Microstructure and mechanical properties of (B4C+Al2O3)/Al composites designed for neutron absorbing materials with both structural and functional usages

Abstract

To meet the demand for the new generation of neutron absorber materials (NAMs) for the dry storage of the spent nuclear fuels, (B4C + Al2O3)/Al composites were fabricated by powder metallurgy technique using ultrafine Al powders. The composites designed with various fabricating parameters and fabricated at various sintering temperatures were characterized by electron microscopy and mechanically tested. The sample sintered at 450 °C shows the best strength-ductility balance at 350 °C (106.2 MPa in ultimate tensile strength and 9.6% in elongation).

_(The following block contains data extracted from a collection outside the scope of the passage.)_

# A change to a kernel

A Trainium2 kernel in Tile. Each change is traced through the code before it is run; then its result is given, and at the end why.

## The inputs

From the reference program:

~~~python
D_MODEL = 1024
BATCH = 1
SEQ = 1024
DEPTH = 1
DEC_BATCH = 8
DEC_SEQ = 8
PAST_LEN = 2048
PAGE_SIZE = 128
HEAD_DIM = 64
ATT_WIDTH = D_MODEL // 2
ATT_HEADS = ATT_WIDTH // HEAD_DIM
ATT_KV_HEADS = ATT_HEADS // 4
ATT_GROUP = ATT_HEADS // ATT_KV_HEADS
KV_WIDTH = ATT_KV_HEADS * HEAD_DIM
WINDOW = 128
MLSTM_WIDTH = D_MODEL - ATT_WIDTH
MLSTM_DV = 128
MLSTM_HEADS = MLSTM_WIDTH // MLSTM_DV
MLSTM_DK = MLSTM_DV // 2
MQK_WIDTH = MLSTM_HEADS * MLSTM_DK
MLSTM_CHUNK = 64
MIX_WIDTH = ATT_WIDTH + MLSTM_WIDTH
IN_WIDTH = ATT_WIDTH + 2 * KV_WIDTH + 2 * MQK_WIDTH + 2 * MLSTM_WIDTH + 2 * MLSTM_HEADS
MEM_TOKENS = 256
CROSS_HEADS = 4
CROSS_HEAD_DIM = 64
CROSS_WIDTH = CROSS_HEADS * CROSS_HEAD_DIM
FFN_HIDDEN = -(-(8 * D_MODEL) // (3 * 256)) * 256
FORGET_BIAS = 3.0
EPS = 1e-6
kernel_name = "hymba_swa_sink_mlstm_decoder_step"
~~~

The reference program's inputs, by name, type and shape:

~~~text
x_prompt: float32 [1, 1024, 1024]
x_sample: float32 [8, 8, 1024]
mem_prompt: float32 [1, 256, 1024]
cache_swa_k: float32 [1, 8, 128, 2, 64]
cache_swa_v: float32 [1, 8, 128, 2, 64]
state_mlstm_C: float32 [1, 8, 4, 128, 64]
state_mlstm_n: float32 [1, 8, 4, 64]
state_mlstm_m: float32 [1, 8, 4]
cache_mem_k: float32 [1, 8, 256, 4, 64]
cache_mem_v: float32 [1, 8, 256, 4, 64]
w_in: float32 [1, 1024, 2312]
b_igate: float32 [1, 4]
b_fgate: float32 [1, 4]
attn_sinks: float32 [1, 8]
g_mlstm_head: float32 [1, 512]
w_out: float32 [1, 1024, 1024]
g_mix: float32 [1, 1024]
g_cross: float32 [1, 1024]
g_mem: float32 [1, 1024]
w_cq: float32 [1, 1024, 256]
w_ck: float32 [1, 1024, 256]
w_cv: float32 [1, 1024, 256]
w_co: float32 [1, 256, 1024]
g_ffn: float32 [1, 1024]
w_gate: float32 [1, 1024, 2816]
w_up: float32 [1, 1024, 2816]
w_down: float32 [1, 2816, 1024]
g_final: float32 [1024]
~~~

Addition of B4C particles and increase of the Al2O3 film thickness could enhance the strength of the composites at room temperature but showed no obvious effect on the strength at 350 °C. When sintering temperature of the composites increased from 450 °C to 550 °C, the transformation of amorphous Al2O3 lamellae to γ-Al2O3 particles led to deterioration of the strength of the composites. Based on the analyses of both high-temperature deformation mechanism and strengthening mechanism, it was considered that the amorphous Al2O3 could pin the grain boundaries and prevent them from gliding, which was the main factor to significantly increase the high-temperature strength. Based on the results, a strategy to design the aluminium matrix NAMs with excellent high-temperature strength was proposed.